"Climate change is messing with the jet stream, and it means more extreme weather events in the future."
"The climate crisis has changed weather patterns, and this could increase crop failure in multiple agricultural regions around the world, a new study says. In a report published in Nature Communications this week, researchers in the U.S. and Germany outline how food-producing regions of the world will see significantly lower crop yields in the near future.
The researchers analyzed climate models and observational data from 1960 and 2014 and then looked at future projections between 2045 and 2099. By analyzing the data, they found that a changing jet stream has contributed to crop failure in the past. Jet streams are air currents that change weather patterns around the world. But many scientists have observed that climate change is changing how jet streams move, which could challenge crop-growing regions around the world. Climate models are equipped to show those changes in the atmosphere, but these models cannot always show how it affects conditions on the ground.

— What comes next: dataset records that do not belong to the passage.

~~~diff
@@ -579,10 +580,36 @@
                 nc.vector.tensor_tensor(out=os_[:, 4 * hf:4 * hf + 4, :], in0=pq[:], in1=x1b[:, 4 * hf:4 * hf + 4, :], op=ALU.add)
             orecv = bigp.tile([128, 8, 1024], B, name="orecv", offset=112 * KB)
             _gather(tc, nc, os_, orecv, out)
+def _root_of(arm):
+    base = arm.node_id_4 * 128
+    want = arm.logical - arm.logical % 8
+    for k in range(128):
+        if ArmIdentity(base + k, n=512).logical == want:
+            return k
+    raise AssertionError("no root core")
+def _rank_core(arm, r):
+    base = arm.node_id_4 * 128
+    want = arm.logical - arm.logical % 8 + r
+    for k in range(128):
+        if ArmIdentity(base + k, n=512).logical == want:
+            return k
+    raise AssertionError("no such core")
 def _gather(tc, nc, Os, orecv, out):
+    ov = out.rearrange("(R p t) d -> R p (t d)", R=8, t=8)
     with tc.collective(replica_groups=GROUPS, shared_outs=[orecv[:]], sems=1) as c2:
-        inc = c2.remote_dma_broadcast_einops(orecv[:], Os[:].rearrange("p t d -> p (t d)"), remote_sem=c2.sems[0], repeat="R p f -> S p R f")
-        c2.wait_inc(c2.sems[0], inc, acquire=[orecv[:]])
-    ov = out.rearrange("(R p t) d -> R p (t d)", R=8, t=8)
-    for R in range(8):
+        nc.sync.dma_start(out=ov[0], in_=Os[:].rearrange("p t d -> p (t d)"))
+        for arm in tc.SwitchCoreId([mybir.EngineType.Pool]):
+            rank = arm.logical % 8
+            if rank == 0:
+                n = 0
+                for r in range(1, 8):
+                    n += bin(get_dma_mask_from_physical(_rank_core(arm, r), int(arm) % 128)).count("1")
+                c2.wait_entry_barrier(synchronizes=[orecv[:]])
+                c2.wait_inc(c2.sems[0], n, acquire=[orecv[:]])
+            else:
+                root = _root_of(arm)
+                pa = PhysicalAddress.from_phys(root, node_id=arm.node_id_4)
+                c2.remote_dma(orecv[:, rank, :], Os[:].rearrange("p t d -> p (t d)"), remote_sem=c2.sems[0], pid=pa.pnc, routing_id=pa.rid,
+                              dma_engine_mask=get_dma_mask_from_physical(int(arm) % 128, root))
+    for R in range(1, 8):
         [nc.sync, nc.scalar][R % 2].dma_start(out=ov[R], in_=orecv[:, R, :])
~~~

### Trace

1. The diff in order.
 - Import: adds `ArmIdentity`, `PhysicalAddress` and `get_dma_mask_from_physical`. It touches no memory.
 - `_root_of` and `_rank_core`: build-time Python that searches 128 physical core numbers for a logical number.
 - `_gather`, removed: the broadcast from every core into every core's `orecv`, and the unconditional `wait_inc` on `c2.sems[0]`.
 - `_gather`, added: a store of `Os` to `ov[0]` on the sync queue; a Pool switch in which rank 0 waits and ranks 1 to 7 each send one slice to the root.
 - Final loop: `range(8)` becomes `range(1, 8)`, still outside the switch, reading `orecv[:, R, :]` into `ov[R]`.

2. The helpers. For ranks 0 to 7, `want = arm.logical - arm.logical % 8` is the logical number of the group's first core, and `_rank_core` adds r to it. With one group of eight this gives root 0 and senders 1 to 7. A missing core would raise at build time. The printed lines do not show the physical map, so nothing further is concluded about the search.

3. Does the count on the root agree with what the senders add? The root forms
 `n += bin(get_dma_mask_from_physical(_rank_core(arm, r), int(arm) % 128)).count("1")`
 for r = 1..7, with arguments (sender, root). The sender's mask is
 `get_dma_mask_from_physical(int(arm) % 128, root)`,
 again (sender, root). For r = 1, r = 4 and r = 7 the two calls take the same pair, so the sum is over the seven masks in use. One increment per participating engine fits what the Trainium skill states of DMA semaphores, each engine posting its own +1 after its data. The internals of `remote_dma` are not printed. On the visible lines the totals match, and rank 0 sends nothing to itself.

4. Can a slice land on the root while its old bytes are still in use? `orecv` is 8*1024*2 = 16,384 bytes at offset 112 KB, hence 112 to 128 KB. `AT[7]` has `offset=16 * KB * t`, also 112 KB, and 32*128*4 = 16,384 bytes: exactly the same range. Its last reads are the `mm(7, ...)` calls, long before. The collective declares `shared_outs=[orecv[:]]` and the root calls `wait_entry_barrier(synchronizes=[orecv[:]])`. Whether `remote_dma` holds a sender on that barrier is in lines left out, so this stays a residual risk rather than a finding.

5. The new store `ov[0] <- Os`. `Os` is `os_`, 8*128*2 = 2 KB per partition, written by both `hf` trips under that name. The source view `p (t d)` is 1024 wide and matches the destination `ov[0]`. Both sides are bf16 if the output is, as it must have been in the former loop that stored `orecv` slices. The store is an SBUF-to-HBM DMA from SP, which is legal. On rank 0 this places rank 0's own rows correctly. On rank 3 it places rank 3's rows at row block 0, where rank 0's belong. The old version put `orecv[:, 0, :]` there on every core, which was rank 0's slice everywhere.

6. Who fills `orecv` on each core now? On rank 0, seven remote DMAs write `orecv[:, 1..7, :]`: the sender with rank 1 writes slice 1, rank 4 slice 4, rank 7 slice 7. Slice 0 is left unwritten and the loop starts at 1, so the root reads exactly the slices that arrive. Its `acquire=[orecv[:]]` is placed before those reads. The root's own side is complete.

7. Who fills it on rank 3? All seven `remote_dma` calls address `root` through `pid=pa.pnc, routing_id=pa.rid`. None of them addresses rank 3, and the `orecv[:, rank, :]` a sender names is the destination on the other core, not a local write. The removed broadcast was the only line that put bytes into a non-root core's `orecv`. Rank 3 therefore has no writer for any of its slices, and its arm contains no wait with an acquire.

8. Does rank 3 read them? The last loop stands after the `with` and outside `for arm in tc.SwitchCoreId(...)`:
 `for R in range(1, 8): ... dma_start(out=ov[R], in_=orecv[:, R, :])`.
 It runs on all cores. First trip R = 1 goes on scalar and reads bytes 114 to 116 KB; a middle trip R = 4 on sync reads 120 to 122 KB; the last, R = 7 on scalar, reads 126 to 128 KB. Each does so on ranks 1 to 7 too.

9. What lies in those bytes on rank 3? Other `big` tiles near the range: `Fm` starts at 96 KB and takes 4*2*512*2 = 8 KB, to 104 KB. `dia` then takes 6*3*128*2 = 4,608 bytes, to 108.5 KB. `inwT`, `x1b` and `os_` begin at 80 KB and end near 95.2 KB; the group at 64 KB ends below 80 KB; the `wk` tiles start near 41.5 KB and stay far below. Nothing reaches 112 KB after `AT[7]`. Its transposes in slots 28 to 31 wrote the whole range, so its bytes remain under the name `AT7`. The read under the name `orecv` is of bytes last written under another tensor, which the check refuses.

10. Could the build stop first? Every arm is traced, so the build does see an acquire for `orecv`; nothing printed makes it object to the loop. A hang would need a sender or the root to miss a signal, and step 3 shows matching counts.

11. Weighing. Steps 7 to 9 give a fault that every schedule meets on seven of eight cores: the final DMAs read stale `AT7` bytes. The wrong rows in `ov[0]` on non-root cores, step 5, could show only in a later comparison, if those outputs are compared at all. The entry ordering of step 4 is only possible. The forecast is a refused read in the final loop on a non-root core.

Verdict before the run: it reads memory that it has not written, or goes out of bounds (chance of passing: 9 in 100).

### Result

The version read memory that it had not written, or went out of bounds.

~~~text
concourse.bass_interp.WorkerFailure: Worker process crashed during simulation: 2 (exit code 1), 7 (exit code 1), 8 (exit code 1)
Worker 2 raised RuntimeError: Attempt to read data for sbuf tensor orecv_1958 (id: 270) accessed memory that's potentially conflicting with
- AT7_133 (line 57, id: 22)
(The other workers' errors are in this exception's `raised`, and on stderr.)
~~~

The study explains that under a high emissions scenario, a “strongly meandering jet stream” or a wavy jet stream could actually trigger some of these lower crop yield events worldwide. Data showed the researchers that years with “more than one wave event” often lead regional crop yields to drop up to 7%. They also found that agricultural regions in Eastern Europe, East Asia, and North America were likely to be impacted by these events. The study referenced a heat wave that significantly hurt agriculture in Russia back in 2010. The high temperatures that year were connected to a shift in the jet stream, according to the researchers."